Invasibility by individuals and groups
For a given strategy to survive in the long term, at least some conditions under which the strategy can arise de novo must first of all exist, and the preceding section has demonstrated that suitable conditions for the origin of both strategies can easily be found. Secondly, once a strategy has emerged, it must be able to be maintained against competing strategies, and this is studied in this section, employing the usual invasibility criterion. A strategy is called an evolutionarily stable strategy (ESS) if a population of individuals using that strategy cannot be invaded by a rare mutant adopting a different strategy (Maynard Smith, 1982). If group-level selection plays a dominant role, the invasibility criterion should be applied on the individual and group levels of selection separately.

To test for invasibility by individuals, a single cell at the top or in the middle of a developing, fairly even and uniform biofilm was ‘mutated’ into one with an alternative strategy (data not shown). As expected from the Monod kinetics of the two strategies (Fig. 1), initially the RS strategist always had a higher growth rate than the one a YS strategist would have had in the same place. In real biofilms, this ‘mutant’ is more likely to be an immigrant or arise from phase variation (phenotypic switching; Drenkard & Ausubel, 2002).

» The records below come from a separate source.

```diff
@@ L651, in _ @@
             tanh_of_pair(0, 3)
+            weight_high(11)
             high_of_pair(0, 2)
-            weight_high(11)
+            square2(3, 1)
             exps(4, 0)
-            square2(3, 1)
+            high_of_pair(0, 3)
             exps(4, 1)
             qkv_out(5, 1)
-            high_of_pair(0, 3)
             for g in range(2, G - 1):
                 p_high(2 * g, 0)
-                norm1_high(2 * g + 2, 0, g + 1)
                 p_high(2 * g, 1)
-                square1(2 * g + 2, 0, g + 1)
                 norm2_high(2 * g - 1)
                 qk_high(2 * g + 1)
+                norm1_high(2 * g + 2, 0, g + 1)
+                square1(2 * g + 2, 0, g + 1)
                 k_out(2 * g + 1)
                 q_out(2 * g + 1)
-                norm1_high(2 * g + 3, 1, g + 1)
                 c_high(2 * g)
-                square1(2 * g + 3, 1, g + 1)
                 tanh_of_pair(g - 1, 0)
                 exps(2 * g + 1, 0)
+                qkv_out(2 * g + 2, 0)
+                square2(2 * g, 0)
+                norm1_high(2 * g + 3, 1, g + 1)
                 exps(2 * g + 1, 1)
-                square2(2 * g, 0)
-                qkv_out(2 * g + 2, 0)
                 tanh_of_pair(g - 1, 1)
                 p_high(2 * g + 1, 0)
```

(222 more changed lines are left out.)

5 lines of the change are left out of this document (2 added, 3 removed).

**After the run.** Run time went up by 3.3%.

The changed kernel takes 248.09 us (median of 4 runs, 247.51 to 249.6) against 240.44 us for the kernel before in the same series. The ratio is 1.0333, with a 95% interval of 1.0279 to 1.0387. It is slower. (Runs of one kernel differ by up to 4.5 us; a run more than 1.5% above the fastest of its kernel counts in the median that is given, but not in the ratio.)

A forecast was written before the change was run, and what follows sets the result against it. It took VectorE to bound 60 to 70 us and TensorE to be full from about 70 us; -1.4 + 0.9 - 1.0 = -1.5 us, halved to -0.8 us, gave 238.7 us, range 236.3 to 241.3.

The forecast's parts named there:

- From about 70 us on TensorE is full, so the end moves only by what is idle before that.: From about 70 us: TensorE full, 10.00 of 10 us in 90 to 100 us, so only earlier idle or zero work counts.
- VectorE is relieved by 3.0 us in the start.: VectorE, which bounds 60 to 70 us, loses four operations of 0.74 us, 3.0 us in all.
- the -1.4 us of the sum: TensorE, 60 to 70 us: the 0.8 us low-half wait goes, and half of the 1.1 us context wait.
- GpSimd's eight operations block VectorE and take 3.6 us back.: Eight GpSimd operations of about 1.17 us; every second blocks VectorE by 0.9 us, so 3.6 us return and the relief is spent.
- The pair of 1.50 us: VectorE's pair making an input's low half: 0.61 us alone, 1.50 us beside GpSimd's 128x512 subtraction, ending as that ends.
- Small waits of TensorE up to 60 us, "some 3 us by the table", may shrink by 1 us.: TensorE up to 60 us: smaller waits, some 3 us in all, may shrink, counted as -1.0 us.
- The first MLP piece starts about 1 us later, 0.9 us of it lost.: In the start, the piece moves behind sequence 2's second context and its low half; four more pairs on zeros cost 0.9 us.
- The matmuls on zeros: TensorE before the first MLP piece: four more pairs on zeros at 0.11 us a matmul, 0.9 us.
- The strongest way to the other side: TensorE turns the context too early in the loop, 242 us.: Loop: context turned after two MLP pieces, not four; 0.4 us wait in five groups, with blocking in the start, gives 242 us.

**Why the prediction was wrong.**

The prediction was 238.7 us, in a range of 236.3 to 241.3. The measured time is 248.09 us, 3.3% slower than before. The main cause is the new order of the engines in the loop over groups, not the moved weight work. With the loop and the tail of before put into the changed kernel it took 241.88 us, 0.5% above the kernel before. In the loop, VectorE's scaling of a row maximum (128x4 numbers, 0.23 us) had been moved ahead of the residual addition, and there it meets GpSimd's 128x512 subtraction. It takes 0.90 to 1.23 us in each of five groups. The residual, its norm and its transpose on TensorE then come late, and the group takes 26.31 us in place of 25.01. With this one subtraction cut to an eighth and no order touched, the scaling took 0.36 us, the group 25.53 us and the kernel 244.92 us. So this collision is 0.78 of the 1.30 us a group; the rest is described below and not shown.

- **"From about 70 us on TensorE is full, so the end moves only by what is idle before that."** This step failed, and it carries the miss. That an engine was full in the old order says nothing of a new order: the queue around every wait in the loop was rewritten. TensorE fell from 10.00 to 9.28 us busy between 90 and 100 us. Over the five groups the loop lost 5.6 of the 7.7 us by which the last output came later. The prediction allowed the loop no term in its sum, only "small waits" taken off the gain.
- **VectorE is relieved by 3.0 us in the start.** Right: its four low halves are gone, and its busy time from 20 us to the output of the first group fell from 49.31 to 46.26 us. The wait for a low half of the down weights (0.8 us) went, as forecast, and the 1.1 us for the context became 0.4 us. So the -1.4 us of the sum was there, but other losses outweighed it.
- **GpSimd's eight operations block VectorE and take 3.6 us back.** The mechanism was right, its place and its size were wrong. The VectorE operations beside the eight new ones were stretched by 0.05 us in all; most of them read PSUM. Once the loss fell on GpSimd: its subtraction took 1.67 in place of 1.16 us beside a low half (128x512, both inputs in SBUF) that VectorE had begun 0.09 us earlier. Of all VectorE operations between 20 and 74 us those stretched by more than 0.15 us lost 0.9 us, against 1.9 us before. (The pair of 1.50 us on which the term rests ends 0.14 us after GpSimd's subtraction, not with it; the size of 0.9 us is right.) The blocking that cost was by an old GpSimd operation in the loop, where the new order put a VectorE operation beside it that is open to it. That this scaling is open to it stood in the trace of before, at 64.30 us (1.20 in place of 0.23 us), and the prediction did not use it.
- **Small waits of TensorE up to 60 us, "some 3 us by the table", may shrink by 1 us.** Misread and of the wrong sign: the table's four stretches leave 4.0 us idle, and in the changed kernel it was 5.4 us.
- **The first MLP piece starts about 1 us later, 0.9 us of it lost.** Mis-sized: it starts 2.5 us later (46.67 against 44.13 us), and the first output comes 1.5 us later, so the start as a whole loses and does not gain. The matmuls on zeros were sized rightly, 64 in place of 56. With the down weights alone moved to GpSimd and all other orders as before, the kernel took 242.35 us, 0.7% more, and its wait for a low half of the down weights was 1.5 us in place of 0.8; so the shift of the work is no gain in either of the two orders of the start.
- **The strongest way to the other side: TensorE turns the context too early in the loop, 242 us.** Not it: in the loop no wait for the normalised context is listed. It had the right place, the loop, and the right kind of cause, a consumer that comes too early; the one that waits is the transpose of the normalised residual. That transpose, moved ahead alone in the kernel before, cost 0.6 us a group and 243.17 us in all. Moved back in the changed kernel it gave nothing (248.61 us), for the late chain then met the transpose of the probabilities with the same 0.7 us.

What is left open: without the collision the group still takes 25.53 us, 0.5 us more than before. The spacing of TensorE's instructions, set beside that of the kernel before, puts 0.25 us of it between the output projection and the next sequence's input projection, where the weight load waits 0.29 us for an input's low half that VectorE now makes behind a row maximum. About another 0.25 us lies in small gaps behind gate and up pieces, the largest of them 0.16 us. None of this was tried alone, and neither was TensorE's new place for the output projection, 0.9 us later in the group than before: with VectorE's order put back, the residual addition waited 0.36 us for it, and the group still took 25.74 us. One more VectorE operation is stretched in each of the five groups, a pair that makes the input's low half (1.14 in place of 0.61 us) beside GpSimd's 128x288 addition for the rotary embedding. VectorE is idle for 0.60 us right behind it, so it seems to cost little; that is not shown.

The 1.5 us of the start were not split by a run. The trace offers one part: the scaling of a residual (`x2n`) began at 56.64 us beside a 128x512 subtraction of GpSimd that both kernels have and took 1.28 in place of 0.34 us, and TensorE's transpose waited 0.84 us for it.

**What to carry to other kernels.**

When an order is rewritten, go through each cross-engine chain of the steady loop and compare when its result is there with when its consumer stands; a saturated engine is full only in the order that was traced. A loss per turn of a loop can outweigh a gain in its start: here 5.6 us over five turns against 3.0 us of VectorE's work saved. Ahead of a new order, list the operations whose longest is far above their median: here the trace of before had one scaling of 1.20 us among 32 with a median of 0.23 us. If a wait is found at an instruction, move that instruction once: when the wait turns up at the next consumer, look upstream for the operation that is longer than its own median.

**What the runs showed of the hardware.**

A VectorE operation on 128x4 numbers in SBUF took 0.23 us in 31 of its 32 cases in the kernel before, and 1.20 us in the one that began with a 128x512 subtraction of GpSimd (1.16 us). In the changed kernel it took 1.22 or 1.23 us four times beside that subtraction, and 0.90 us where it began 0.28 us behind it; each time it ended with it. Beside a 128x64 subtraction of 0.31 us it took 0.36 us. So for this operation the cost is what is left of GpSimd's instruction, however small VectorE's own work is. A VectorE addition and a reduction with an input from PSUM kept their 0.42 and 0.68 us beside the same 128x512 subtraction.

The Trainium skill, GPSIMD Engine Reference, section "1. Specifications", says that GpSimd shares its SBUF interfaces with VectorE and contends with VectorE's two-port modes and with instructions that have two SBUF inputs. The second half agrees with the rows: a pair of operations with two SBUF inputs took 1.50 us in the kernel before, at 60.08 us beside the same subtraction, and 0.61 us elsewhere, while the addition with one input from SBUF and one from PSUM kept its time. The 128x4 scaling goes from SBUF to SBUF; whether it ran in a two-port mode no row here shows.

To test for invasibility by groups, vertical strips of cells (5–100 µm) were changed into cells of the other strategy. RS clusters could not invade YS biofilms, but YS clusters could invade RS biofilms (Fig. 5). The growth of a strip of YS strategists invading an RS biofilm, relative to a same-sized strip of RS strategists invading a YS biofilm, showed a trend of increasing advantage for the YS clusters with increasing cluster size (data not shown). Comparing the growth of pure RS and YS biofilms with a randomly mixed biofilm (same number of cells for RS and YS to begin with) initially shows the expected results (data not shown): pure YS biofilms grow much better than pure RS biofilms, and the mixed biofilm is in between, with RS strategists growing slightly better than the YS strategists in the mixed biofilm. However, YS strategists overtake in the long run because of the clustering effect (Fig. 5c3, c10; Movie 2, included as supplementary data with the online version of this paper at http://mic.sgmjournals.org).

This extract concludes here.